夏。
夜微冷。
“喂…蘇寧啊,我是怡兒她媽。”
電話裏,有一個女人的聲音響起,不是十分悅耳。
因爲隔着手機的緣故,甚至帶着幾分機械和冷漠。
“蘇阿姨你好。”蘇寧語氣平和。
“聽說你又和怡兒鬧矛盾了???”蘇阿姨的語氣帶有幾分質問。
這位,是自己的準丈母孃,確切地說…從前的準丈母孃,後來自己和蘇怡分手,也就不算了…
“不是我說你,你都快三十歲的人了,要車沒車,要房沒房,要存款也沒存款,這樣下去,你說說我怎麼放心把怡兒交給你?”手機那邊女人的話越來越激動。
蘇寧聽完這番話,沉默了。
他不知道怎麼回答。
大多數人聽到這個問題,也會沉默。
錢這種東西很神奇,你想要抓住時,往往抓不住,甚至還會欠一屁股債。
哪怕你再努力,也會被當做一茬茬韭菜割掉。
蘇寧保證他已經很努力了,可還是窮光蛋一個。
……
“咔咔咔…”
蘇寧揮舞着鐮刀與鋤頭,整理房前屋後地裏的雜草。
他從小就隨着父親幹活,哪怕許久沒有再下地,此刻依舊幹得有模有樣,看得出來是一個會幹活的主。
他的房子在一個偏僻的地方,就在自家田中間。
一般來說鄉下地方的房子都會聚集在一起,形成一個個村落,鄰里之間相互有個照應。
可蘇寧的父親性格孤僻,不喜歡和人打交道,就把自家的房建在地裏,一來耕種方便,二來遠離村落。

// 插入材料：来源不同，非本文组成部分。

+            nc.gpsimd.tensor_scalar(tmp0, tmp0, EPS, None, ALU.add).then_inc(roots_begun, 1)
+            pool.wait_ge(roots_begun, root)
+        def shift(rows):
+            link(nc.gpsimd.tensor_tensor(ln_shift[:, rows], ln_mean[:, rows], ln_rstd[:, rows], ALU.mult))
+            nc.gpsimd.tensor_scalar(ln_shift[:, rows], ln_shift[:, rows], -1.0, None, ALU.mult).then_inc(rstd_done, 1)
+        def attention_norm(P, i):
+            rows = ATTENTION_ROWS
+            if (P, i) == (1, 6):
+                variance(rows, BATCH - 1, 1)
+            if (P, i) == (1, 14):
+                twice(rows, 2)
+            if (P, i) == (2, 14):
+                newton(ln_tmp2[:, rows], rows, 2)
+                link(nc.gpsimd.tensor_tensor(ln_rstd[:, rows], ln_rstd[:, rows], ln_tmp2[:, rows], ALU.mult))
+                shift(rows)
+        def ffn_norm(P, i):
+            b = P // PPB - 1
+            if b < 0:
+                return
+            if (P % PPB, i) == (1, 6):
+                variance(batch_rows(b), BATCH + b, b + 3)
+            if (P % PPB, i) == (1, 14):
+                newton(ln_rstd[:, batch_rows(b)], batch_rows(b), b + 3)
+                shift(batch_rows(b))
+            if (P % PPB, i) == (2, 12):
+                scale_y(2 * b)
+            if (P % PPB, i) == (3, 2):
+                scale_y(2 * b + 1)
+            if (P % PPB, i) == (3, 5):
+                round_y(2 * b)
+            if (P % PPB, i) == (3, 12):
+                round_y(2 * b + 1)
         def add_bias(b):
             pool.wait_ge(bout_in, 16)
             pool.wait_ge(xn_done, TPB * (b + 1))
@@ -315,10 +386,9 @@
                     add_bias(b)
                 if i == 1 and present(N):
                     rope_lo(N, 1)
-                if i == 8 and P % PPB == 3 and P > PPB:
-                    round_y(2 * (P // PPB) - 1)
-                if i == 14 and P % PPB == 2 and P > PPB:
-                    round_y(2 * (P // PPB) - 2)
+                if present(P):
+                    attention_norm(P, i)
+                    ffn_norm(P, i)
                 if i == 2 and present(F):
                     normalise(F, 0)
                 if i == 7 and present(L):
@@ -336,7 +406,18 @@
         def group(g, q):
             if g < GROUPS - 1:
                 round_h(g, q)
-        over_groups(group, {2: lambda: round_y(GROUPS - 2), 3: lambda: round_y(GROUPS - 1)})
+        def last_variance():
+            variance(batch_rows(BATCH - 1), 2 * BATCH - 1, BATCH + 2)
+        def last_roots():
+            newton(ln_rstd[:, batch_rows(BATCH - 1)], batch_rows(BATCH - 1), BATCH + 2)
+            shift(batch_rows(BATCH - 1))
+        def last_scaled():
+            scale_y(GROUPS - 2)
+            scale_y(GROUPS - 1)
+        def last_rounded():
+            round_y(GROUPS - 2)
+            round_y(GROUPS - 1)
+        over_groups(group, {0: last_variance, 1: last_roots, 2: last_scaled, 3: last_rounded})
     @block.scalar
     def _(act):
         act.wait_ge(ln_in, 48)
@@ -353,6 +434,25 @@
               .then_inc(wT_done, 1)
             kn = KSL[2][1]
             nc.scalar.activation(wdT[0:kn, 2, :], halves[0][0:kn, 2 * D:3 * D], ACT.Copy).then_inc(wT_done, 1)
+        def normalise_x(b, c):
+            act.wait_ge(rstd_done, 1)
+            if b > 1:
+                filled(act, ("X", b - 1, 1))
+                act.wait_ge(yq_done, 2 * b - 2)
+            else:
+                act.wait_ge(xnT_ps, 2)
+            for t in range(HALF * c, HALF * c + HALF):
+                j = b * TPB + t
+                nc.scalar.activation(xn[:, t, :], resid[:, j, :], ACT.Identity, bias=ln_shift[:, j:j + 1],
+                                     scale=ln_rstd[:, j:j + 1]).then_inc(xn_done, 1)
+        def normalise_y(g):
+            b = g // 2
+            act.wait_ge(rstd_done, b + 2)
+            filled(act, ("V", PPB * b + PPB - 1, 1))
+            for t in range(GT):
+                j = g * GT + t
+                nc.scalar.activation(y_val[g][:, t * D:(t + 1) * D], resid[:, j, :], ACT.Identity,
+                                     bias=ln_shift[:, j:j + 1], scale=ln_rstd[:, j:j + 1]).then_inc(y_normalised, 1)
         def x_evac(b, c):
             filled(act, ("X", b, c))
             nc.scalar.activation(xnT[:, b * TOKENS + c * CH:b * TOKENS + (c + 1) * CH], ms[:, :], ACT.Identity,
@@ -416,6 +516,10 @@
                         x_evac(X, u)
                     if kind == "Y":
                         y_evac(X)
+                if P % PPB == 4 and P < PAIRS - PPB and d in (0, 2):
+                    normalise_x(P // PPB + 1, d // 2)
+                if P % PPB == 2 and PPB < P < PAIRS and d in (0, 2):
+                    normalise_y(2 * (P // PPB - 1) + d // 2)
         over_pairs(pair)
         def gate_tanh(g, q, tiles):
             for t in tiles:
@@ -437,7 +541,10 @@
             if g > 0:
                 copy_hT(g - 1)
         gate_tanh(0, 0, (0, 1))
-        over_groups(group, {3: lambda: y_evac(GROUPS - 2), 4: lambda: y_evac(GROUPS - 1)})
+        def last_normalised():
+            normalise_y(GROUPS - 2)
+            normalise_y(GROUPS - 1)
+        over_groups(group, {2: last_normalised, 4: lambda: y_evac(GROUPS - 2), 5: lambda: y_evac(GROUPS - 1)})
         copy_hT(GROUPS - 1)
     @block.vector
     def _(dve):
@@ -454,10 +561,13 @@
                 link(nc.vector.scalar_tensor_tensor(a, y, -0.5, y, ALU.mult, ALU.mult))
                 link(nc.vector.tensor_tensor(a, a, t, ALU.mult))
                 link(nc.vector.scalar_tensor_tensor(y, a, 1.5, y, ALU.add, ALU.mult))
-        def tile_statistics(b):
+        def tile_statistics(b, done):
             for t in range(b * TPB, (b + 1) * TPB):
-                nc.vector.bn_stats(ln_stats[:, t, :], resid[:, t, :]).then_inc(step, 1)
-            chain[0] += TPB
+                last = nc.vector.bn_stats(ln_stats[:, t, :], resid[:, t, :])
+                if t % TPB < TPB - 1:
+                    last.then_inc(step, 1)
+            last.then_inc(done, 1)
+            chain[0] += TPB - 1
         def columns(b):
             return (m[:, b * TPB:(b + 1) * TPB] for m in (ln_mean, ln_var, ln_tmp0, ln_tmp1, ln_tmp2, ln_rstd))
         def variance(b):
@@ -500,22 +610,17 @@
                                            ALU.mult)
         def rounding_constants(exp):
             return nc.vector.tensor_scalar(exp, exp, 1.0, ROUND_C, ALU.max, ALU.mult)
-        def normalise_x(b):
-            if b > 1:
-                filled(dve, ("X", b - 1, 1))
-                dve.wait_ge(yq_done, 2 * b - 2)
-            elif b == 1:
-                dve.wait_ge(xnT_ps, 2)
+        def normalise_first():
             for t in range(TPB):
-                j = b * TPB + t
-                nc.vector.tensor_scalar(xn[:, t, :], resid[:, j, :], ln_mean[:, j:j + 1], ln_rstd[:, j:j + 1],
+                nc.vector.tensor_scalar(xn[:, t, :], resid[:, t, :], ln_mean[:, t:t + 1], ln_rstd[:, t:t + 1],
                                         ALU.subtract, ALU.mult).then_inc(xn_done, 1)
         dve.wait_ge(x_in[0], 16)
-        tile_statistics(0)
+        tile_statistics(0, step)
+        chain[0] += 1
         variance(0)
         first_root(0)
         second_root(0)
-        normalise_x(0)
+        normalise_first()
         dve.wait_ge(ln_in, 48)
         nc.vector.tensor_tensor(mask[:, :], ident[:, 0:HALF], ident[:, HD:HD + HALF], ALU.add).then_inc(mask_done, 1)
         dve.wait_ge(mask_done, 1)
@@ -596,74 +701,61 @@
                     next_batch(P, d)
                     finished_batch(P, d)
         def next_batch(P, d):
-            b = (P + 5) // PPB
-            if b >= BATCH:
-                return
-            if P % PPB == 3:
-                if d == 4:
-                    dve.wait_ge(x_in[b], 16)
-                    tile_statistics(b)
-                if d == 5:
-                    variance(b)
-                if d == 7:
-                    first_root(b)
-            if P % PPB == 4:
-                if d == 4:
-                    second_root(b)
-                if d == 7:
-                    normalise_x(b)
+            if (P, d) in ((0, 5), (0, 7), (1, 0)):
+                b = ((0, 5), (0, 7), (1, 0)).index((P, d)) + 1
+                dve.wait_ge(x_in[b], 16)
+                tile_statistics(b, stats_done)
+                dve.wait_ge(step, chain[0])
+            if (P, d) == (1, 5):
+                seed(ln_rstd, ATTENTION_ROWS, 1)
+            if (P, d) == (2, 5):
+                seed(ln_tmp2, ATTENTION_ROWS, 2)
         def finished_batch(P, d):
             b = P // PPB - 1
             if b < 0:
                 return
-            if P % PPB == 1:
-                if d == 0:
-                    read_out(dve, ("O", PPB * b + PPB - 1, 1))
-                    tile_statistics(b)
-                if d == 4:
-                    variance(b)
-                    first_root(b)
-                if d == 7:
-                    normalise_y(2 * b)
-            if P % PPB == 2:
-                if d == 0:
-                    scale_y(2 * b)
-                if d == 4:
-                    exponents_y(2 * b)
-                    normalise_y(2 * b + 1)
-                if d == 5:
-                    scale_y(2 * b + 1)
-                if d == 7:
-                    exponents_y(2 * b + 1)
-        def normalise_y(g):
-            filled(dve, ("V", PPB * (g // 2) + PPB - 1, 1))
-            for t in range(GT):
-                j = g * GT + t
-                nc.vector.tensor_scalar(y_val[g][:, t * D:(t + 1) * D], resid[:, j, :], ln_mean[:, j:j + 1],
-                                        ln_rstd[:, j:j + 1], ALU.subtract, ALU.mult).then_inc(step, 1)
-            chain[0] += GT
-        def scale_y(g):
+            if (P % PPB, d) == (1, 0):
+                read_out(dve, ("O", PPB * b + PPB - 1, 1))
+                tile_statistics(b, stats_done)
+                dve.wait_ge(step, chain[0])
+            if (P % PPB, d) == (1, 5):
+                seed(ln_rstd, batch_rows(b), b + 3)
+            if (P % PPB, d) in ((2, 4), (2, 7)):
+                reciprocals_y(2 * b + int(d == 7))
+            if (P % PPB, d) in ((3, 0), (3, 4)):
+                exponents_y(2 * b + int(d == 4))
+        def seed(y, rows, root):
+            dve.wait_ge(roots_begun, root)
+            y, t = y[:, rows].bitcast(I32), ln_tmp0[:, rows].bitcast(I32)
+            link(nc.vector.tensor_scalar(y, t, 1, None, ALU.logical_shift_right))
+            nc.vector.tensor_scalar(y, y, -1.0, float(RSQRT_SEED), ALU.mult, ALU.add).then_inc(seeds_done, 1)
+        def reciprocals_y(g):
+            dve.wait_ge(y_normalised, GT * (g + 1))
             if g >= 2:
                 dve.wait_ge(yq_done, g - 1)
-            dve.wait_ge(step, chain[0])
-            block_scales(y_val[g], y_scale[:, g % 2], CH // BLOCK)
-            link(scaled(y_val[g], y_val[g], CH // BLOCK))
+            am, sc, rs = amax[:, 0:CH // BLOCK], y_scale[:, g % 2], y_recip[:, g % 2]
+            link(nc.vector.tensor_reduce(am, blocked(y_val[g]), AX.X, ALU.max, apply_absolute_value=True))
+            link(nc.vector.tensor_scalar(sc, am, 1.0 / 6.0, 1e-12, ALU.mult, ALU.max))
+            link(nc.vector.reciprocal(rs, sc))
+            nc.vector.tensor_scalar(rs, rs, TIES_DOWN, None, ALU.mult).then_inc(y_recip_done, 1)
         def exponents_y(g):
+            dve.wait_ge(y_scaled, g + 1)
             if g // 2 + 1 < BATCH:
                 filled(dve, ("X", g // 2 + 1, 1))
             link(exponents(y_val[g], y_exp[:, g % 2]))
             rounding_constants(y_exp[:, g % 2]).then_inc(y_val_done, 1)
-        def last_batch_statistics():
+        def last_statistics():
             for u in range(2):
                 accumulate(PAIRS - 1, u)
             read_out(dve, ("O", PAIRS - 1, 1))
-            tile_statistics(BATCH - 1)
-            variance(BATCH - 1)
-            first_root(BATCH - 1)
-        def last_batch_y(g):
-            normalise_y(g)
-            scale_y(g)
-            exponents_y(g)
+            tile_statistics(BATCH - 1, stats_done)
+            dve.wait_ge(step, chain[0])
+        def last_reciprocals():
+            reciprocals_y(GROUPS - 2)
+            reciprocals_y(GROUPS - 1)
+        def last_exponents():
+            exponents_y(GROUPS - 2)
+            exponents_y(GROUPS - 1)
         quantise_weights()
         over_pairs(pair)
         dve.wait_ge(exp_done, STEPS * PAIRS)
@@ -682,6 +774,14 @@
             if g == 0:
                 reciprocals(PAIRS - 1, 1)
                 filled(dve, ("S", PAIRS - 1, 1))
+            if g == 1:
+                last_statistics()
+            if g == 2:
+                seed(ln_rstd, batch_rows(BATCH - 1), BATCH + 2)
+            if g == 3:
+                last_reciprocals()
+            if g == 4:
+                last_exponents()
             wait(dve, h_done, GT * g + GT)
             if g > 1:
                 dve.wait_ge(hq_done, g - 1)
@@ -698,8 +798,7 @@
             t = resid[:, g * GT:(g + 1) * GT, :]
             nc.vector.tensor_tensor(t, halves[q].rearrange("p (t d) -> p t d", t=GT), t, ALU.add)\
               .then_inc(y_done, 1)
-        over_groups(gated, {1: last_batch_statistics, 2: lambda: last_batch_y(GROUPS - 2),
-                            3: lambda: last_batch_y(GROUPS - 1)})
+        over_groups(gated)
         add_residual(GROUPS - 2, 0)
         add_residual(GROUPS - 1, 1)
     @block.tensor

“哎…這漸凍症可真是麻煩,才動多久就快累虛脫了,想當年我這肌肉量別說除個草會累,就算耕十畝地都不帶累的。”蘇寧半開玩笑道。
繼續除草。
土地荒蕪多年,雜草叢生。
也不知道除了多久的草。
蘇寧終於把地裏的草除乾淨。
地裏沒草,順眼了很多。
平坦了許多。
“呼呼呼…”
把鋤頭放平,手撐着鐮刀坐在鋤頭把上,看着自己的勞動成果,蘇寧心中高興。